After reading Travels with Charlie
, Herr W. once again realizes that his is not the common urge of Wanderlust
. Even if he were in a different location, he muses, he would still be the same. He doesn’t want to be someplace else; if anything, he wants to be someone else.
Following Herr W.’s comment that he was always the same and that it was only the situations changing, an acquaintance insisted that even he must have changed.
That, indeed, might be the case, Herr W. said, but if he had changed, the situation would have been the same. He had never been very good at telling the two apart.
Not just Herr K. was told that he hadn’t changed a bit. So was Herr W.
Instead of growing pale, as K. had done, W. just asked whether for the better or for worse.

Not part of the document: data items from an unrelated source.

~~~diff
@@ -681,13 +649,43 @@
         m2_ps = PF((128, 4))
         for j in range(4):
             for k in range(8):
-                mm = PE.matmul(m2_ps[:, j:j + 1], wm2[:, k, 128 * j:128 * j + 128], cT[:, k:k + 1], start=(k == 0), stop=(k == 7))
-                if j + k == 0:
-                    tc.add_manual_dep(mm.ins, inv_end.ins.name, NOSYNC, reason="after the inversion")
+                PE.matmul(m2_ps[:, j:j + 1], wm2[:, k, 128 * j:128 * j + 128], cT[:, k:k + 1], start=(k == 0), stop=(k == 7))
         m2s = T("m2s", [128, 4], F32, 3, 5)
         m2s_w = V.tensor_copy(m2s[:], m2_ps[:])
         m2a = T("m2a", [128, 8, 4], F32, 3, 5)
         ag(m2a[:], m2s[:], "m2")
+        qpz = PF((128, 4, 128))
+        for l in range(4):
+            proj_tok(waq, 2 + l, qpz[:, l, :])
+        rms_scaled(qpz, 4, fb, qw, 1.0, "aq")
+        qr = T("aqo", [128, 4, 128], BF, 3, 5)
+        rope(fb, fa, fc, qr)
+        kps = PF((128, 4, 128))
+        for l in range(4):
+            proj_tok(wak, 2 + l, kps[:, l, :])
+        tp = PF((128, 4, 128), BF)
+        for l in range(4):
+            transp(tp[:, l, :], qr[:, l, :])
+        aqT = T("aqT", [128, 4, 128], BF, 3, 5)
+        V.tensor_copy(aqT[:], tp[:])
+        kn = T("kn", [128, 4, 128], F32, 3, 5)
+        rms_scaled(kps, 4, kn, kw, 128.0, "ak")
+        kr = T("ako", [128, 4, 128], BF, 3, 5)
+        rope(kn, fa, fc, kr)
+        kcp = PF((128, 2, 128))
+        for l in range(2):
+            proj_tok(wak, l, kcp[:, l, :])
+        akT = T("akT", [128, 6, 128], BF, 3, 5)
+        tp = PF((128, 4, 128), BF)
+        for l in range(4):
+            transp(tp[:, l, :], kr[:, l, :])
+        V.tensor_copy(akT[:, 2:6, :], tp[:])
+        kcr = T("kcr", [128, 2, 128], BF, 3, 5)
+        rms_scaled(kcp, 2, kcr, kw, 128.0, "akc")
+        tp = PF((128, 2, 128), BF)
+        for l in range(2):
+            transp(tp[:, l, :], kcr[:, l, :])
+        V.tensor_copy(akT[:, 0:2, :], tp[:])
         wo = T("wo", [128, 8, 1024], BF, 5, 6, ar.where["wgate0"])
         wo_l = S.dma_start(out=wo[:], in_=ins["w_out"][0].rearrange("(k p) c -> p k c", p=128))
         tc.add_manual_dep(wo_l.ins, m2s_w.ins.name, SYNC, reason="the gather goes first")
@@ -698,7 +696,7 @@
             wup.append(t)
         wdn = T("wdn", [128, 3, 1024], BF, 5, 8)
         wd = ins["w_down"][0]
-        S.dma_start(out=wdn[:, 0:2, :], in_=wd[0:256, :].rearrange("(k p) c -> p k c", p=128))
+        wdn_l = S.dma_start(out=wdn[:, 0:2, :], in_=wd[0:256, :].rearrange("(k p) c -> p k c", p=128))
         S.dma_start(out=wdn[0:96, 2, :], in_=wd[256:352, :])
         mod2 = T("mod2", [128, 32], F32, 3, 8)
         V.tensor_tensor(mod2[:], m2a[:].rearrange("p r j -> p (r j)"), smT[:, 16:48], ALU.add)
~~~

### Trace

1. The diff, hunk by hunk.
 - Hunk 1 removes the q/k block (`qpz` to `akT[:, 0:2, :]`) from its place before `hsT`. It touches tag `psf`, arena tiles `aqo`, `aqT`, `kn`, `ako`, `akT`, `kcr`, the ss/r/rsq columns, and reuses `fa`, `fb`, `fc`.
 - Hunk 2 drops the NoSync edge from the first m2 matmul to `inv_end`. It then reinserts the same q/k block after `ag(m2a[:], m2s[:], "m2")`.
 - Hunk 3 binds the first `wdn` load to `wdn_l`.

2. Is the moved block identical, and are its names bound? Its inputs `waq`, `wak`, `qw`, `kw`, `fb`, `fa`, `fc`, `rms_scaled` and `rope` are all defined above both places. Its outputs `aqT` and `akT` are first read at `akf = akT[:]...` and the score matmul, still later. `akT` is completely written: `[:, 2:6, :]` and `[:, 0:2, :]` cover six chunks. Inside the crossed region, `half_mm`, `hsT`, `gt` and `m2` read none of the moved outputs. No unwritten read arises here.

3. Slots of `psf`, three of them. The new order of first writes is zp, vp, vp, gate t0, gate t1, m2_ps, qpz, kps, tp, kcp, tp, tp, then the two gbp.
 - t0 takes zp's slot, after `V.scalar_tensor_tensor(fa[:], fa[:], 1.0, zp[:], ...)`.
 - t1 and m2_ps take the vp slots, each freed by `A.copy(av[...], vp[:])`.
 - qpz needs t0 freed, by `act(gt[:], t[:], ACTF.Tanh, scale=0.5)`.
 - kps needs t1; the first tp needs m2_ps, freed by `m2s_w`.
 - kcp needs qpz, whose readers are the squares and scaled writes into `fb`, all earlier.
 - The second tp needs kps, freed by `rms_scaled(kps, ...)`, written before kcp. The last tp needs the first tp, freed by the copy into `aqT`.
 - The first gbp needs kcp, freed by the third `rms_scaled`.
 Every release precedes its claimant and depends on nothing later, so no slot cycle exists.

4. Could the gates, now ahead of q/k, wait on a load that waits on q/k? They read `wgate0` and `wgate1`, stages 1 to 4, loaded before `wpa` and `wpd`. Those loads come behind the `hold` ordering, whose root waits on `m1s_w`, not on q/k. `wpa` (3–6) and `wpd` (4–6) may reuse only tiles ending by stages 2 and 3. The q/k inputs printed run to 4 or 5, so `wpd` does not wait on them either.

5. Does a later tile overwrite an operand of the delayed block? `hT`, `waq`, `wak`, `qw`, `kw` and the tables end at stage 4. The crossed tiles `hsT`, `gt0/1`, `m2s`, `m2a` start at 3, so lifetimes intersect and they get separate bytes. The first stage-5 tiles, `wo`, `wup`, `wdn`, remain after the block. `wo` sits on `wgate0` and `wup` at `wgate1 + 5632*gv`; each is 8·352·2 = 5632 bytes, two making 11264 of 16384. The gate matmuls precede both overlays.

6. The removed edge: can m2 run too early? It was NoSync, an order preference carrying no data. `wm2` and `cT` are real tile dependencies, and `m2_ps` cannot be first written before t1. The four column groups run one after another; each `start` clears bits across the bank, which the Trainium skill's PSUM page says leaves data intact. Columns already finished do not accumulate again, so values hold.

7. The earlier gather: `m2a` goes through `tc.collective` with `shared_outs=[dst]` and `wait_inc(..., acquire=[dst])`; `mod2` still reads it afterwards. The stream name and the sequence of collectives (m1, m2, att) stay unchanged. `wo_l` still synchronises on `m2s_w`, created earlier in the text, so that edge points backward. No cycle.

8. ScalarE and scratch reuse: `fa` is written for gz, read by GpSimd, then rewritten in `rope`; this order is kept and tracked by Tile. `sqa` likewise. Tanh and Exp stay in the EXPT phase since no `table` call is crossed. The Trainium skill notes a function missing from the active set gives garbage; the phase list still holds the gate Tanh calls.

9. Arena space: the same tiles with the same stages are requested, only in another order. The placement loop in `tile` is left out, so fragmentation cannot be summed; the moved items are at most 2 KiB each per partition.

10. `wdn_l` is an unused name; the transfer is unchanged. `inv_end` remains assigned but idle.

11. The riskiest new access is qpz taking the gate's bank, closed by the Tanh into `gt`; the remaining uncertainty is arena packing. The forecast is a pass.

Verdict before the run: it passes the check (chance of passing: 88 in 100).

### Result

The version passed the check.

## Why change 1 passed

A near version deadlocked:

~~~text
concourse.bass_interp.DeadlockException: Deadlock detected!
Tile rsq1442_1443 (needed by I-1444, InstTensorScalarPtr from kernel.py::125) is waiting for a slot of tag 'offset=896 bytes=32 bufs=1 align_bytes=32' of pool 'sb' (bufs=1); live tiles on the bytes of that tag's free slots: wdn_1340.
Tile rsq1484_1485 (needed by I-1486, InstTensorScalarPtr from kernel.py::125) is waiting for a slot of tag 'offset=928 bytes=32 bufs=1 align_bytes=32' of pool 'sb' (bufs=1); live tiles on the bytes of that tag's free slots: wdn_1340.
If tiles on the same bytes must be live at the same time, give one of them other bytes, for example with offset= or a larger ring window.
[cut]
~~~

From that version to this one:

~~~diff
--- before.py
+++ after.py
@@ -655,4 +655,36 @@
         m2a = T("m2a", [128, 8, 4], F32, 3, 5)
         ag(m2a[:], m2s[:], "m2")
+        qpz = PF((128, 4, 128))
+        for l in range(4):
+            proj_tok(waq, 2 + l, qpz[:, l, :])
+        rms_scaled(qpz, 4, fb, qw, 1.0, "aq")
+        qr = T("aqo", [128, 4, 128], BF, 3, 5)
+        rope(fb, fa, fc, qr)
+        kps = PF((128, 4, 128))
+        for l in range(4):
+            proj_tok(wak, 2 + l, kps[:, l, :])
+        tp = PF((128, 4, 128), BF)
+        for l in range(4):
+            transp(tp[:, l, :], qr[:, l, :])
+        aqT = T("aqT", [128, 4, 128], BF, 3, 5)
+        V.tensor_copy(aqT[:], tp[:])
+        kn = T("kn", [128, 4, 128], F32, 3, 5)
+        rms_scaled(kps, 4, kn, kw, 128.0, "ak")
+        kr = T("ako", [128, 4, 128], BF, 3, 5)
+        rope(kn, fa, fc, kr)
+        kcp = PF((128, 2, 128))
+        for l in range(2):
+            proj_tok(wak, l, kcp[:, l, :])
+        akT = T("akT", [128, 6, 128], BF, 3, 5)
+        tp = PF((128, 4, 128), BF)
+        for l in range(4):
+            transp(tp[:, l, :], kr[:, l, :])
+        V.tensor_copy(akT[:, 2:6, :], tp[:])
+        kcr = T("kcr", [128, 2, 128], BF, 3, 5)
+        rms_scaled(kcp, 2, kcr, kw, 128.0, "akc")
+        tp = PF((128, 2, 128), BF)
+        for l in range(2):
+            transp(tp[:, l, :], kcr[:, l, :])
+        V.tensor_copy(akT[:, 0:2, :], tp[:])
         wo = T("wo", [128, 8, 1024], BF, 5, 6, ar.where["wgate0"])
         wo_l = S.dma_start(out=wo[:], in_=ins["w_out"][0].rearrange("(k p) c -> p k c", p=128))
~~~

Another time, when Herr W. supposedly hadn’t changed a bit, he was happy to hear it and said: So neither you nor I will have to adjust, and I won’t have to deal with the trouble of conforming to a new image. That is so much more convenient for everybody involved. Thank you!
CHAPTER 2 - HERR W. ON HIS AMBIGUOUS RELATIONSHIP WITH CHANGE
Herr W. doesn’t like change. It’s not that the Olden Days were always better. But change comes with the need to adjust. That is hard work. Why not spare him the trouble?
Herr W. still doesn’t like things around him to change. He says: The emotion of melancholia is triggered by grief, grief for the things that one has lost.